Conformément à l’enseignement découlant de la Grèce antique sur cette opposition régissant le fonctionnement d’une vie terrestre entière, il convient de ne jamais oublier que les échecs et les réussites sont intimement liés et qu’il semble judicieux d’admettre que l’échec existe justement pour nous pousser à grandir afin de progresser vers la réussite.
Comme à l’image du printemps qui marque la renaissance de la nature en ce moment précis ; Chez les Romains, le mythe d’Artémis et d’Endymion se retrouve sur de nombreux sarcophages et représente l’espoir de la vie après la mort, l’espoir de succès retentissant après l’échec.

Quant aux deux divinités Apollon et Artémis, indissociables aux fonctions non identiques mais semblables autant que complémentaires qui vivent dans chacun de nous (“l’homme est un loup pour l’homme” - Thomas Hobbes), ont toujours eu constamment l’opportunité selon la Grèce antique à nous éclairer totalement sur le monde et sur la notion de l’intérêt de chasser courageusement dans la nuit pour mieux triompher au grand jour. Notion que l'on apprécie d’autant plus lorsque l’on goûte enfin à la bien fragile lumière du succès toujours éphémère, après avoir accepté préalablement une traversée du désert en pleine nuit, d’où malgré tout leur caractère de fraternité au coeur du panthéon mythologique.

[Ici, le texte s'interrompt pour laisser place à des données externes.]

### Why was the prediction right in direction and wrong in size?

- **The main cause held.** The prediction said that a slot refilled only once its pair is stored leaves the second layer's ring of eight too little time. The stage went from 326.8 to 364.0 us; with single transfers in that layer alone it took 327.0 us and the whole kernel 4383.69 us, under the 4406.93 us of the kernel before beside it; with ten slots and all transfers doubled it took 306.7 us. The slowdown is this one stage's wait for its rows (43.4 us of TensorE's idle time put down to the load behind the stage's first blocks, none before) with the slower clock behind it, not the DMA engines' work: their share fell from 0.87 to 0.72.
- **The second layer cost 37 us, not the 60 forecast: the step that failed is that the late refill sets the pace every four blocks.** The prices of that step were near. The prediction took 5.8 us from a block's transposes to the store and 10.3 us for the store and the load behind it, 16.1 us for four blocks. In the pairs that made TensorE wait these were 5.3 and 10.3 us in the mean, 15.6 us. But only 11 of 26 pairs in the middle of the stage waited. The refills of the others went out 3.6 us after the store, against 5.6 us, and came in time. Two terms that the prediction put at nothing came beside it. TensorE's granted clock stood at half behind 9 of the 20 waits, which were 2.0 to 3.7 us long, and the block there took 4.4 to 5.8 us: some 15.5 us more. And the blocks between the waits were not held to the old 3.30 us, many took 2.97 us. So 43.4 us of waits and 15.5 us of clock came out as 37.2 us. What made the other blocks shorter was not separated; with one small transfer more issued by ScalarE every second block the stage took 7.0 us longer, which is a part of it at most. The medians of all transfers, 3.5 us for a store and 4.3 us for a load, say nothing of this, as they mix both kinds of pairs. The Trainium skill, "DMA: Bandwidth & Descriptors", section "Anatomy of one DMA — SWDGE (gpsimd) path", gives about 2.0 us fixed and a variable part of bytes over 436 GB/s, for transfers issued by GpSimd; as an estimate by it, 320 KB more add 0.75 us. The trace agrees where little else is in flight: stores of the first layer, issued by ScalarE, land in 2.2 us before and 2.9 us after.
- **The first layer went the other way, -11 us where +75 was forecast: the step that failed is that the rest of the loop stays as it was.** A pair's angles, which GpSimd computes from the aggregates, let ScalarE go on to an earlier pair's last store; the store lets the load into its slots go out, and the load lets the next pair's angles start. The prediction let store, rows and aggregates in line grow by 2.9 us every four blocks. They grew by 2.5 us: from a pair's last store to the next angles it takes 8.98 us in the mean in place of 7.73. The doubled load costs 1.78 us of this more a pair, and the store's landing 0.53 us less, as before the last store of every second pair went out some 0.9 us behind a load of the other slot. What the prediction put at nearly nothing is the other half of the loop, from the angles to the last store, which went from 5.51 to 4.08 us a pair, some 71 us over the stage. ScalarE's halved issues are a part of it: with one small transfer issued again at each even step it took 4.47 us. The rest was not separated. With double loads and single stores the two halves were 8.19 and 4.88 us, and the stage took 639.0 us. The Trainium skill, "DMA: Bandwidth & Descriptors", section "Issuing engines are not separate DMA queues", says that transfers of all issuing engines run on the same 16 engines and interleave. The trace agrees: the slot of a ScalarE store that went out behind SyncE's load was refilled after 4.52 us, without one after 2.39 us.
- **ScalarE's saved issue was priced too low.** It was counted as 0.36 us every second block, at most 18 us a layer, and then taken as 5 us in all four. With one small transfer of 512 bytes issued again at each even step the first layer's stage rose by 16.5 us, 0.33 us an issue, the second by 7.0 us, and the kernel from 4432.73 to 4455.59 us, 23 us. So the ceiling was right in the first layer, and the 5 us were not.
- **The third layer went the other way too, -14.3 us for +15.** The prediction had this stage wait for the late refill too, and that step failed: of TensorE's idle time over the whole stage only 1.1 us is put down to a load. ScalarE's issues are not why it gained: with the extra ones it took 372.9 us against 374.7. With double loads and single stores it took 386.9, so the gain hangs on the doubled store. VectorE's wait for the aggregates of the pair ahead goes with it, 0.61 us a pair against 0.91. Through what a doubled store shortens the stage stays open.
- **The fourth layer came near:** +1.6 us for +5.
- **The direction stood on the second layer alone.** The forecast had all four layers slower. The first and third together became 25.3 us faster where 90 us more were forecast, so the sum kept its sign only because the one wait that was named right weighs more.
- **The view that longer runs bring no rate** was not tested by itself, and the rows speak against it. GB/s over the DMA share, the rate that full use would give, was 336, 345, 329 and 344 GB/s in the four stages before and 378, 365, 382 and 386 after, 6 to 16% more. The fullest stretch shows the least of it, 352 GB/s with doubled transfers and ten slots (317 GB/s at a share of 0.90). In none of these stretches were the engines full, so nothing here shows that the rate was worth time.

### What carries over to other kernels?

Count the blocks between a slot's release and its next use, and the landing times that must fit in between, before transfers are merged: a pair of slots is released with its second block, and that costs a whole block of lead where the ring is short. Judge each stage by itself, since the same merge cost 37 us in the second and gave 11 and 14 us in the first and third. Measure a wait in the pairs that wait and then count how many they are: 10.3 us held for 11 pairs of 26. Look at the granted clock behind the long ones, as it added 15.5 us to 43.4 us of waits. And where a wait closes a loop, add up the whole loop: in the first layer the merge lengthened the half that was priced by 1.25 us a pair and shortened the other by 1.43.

Les derniers évènements vécus m'ont encore démontré qu'il faut savoir se regarder constamment, tantôt en face pour s’interroger sur soi-même sans jeter constamment la faute ainsi que le discrédit sur les autres pour expliquer l’échec, tantôt savoir regarder dans le rétroviseur pour être en mesure d’apprécier le chemin parcouru ainsi que les progrès effectués depuis le début du pèlerinage. On ne devient un esprit aguerri, apprécié et suivi dans les décisions que si on s’efforce à être perméable aux appels de la garnison afin de développer les notions humaines d’observation, d’écoute et de respect...

Chaque fois que l’on me conseille à travailler différemment, à me remettre en cause, à bouleverser mes habitudes dans mon environnement professionnel comme personnel, j’ai toujours accepté posément l’impératif de changement avec calme et détermination comme une nouvelle source d’apprentissage, sinon d’épanouissement intéressant. L'intervention de la déesse Artémis dans mon destin a été révélation. En seulement quatre mois, j'en ai appris bien plus sur moi que durant les cinq dernières années.

J'ai notamment appris de la vie qu'espérance n'est pas certitude et qu'échouer, c'est finalement toujours gagner, si on conserve un état d'esprit suffisamment ouvert pour écouter la force des esprits qui influent sur nos décisions. Dieu n'est pas seulement une force supérieure à laquelle on va à la rencontre le dimanche dans une église mais c'est avant tout cette lueur perpétuelle d’interrogation et d'amour qui brûle au fond de nous, nous empêchant de désespérer sur le devenir de notre destinée et de toujours parier sur un avenir meilleur.